I opened my eyes what seemed like a second later, and there was Tobias, hovering over me.

“Oh. Hey.” I pushed myself up on my elbows, and he helped me the rest of the way up, pulling me up by my arms, which were all pins and needles; I must have pinched a nerve or something when I hit the floor.

“What the hell happened?” He helped me up to sit in Booth 9, where I gratefully collapsed, feeling a little dizzy.

I shook my head out and looked at the spot where Davina had been; all that was left was her half-finished meal, and some bills laying next to the plate. No sign of her.

“I … slipped. On the mop.”

He leaned over me, put his hands on either side of my face to hold me still as his gaze flicked back and forth between my eyes, as if measuring the pupils or something. The lights felt exceptionally bright, and I squinted, then swatted his hands away.

“I’m fine. I just fell. What are you doing here, anyway?”

“Forgot something. Came back.
Found you splayed on the floor.
” He hit that last bit hard, driving his point home.

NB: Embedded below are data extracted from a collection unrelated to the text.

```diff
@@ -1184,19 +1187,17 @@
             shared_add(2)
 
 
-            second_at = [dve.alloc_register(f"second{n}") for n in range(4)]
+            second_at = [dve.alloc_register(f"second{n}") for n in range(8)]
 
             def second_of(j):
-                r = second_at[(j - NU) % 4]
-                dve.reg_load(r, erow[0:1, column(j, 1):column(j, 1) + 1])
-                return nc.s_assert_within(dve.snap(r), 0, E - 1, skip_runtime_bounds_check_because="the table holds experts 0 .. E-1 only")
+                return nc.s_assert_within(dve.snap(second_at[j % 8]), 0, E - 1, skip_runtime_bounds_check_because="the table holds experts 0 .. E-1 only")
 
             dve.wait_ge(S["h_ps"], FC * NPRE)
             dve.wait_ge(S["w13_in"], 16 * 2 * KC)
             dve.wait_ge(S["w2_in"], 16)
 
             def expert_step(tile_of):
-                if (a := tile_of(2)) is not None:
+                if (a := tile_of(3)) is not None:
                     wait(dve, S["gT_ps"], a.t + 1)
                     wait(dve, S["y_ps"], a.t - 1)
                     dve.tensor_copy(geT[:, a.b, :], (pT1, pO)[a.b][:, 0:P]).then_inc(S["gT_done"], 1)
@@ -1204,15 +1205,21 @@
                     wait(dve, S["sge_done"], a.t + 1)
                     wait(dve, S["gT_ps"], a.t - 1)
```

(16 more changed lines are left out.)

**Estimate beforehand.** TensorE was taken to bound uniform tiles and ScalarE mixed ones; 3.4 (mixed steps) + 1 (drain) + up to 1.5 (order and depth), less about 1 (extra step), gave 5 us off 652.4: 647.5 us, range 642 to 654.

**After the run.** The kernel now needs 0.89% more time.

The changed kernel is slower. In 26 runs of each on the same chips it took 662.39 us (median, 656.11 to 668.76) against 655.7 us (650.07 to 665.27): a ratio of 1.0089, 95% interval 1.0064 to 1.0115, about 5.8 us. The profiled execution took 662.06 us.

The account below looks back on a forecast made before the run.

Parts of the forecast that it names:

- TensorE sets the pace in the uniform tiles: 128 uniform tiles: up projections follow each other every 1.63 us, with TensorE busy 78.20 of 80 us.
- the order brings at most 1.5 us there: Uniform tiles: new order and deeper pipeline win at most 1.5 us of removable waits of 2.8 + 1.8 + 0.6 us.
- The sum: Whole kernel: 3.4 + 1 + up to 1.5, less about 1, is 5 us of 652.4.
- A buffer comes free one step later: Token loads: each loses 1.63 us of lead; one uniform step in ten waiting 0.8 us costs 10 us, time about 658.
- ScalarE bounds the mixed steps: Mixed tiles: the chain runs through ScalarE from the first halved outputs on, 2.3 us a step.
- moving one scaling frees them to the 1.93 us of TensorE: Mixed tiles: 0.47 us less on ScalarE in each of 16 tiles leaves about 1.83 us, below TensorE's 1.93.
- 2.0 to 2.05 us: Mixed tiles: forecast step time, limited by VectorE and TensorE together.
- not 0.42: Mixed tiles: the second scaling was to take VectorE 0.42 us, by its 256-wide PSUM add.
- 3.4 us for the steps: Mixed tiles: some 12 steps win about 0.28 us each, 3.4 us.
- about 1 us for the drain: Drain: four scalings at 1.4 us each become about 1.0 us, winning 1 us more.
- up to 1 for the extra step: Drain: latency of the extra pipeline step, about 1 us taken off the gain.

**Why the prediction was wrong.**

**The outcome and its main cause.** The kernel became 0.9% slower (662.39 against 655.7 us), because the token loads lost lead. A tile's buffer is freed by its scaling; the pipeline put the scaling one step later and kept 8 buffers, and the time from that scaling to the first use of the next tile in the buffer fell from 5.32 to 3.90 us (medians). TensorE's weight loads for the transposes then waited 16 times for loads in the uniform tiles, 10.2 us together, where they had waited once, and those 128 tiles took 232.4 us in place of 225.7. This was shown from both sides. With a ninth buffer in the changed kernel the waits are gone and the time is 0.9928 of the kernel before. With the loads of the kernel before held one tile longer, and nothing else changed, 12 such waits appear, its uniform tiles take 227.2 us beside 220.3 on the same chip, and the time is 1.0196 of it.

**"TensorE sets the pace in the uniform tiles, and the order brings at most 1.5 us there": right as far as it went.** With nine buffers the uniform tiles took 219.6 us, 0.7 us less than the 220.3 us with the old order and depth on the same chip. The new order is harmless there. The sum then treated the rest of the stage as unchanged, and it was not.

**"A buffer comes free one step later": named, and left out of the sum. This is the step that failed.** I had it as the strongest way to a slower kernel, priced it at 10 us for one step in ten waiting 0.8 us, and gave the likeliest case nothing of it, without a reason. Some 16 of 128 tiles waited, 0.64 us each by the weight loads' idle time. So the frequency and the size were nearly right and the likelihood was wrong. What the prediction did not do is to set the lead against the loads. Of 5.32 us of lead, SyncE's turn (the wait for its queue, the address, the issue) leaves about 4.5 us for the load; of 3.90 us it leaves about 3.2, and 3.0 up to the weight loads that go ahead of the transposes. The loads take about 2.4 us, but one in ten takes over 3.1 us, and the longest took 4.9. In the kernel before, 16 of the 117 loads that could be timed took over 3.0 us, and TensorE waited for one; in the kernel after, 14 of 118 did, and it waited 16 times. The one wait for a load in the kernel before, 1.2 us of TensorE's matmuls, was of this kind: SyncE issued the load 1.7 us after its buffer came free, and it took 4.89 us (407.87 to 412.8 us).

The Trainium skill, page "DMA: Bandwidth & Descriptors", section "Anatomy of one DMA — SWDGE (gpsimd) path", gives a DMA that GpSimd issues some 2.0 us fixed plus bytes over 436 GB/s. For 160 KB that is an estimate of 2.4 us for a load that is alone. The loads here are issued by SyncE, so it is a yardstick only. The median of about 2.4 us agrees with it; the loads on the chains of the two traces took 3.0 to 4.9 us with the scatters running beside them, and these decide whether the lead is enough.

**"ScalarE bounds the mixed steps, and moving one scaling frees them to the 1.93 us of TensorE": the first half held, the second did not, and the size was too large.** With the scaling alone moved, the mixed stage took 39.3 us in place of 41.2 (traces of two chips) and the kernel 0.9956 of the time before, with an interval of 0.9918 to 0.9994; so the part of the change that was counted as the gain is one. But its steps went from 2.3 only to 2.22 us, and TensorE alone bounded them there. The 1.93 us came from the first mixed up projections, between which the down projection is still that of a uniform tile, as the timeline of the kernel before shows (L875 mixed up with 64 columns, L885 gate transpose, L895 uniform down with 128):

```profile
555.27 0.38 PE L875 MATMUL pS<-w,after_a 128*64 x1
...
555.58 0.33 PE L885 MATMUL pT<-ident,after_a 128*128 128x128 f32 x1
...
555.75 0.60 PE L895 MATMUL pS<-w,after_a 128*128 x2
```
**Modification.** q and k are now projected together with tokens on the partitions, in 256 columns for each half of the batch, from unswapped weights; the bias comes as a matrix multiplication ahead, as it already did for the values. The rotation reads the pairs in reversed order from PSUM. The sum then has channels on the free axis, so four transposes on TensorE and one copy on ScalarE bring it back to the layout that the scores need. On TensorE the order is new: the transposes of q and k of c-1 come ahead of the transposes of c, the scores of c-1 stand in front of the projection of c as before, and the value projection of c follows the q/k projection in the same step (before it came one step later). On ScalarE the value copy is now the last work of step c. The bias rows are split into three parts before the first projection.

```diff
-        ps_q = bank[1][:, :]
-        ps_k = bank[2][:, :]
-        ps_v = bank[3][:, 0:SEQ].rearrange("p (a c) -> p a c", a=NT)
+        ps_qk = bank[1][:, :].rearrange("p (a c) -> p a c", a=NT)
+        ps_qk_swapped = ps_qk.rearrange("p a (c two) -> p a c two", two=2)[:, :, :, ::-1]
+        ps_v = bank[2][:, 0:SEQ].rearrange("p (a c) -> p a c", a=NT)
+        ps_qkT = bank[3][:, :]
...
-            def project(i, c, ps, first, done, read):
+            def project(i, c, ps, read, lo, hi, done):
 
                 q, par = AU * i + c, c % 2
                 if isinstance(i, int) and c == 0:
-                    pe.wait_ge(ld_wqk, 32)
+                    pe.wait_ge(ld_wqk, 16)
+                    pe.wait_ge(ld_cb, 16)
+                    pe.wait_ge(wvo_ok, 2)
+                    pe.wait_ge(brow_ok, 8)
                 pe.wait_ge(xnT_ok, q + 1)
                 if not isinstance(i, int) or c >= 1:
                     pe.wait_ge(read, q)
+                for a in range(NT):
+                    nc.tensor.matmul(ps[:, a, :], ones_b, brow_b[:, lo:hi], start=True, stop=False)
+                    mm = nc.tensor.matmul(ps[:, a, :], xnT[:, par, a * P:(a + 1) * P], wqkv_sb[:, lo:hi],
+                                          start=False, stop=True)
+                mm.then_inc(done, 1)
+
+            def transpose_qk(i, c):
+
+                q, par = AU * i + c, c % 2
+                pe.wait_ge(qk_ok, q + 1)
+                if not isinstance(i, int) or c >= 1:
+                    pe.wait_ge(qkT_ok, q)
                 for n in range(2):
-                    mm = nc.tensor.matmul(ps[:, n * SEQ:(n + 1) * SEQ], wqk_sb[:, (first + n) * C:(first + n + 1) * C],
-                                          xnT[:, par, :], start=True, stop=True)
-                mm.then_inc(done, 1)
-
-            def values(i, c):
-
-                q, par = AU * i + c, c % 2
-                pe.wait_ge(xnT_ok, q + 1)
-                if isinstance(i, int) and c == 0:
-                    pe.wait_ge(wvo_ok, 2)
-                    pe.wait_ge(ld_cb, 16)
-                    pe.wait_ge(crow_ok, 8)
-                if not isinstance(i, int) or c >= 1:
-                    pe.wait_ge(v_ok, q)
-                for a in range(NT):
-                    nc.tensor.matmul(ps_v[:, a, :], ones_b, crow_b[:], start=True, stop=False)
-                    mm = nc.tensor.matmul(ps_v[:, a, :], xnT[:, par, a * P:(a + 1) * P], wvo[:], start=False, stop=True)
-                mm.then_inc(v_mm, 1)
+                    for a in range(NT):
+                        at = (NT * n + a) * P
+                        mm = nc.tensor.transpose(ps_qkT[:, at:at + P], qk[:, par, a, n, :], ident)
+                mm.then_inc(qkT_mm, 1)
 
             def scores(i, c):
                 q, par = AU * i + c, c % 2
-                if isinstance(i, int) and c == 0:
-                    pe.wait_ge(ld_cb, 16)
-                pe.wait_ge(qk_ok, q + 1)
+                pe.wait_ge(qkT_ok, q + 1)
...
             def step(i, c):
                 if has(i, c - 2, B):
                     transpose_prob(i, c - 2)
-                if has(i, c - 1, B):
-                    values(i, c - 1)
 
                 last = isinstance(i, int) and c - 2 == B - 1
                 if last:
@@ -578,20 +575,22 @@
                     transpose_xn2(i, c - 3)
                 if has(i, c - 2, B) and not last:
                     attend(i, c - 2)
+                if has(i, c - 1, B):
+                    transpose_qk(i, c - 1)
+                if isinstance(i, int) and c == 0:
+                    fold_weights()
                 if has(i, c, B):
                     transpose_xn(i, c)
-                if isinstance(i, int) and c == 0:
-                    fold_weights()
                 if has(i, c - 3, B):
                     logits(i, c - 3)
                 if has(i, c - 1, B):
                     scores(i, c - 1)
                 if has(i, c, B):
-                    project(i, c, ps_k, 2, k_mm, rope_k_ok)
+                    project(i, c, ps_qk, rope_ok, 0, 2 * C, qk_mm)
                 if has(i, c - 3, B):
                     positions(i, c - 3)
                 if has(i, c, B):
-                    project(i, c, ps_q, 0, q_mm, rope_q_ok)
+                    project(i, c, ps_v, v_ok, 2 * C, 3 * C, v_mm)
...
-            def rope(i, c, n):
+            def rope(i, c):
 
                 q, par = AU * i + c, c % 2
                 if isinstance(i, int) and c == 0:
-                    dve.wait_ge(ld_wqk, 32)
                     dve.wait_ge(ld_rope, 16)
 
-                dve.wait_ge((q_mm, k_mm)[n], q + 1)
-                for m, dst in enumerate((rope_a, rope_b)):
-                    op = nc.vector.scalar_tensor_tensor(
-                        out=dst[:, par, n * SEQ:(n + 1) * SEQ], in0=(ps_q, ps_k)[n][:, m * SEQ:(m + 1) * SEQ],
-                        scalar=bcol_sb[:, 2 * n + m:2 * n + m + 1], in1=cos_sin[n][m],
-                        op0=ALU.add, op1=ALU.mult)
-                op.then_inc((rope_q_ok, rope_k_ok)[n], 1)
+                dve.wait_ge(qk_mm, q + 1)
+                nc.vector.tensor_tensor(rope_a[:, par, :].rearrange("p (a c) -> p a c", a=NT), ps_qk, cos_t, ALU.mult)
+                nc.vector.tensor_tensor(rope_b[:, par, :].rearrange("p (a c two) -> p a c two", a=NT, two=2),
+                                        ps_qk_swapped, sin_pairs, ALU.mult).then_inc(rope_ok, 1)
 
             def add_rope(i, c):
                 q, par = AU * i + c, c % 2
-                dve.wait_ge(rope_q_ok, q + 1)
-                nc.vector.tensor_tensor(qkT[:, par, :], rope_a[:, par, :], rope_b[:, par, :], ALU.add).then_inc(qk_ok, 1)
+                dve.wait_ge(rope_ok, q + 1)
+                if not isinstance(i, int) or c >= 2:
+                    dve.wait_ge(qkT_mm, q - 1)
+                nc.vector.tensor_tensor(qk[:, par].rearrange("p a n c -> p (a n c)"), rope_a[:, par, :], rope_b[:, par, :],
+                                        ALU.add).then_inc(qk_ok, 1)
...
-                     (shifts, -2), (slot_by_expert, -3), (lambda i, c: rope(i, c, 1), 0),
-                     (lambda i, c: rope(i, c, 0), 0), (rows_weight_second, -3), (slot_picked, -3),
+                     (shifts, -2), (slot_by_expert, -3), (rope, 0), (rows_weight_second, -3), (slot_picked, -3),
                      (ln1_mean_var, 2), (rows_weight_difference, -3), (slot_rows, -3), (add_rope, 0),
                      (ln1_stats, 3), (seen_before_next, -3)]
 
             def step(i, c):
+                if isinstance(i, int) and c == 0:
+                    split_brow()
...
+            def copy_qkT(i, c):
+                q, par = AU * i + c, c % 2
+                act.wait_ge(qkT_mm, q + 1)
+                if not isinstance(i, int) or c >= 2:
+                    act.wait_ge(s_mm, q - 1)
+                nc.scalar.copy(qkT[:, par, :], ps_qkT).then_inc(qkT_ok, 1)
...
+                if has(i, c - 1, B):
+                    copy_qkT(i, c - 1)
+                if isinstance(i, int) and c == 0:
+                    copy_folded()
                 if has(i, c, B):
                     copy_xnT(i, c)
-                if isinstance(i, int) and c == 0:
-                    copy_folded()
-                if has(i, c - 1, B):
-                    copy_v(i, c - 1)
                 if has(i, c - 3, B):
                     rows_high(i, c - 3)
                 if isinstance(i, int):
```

“Calm down, drama queen,” I said. “I slipped. It’s no big deal.”

“You lost consciousness. It’s a big deal.” He surveyed me, looking worried. “You sure you’re all right?”

I nodded, although I wasn’t
entirely
sure; I felt a little dizzy, and all my limbs were tingling, but I didn’t want him making a big deal out of anything. He’d have me in a hospital ER in a heartbeat if he suspected something was wrong. So I pulled on a smile, met his eye, and said, “I’m fine.”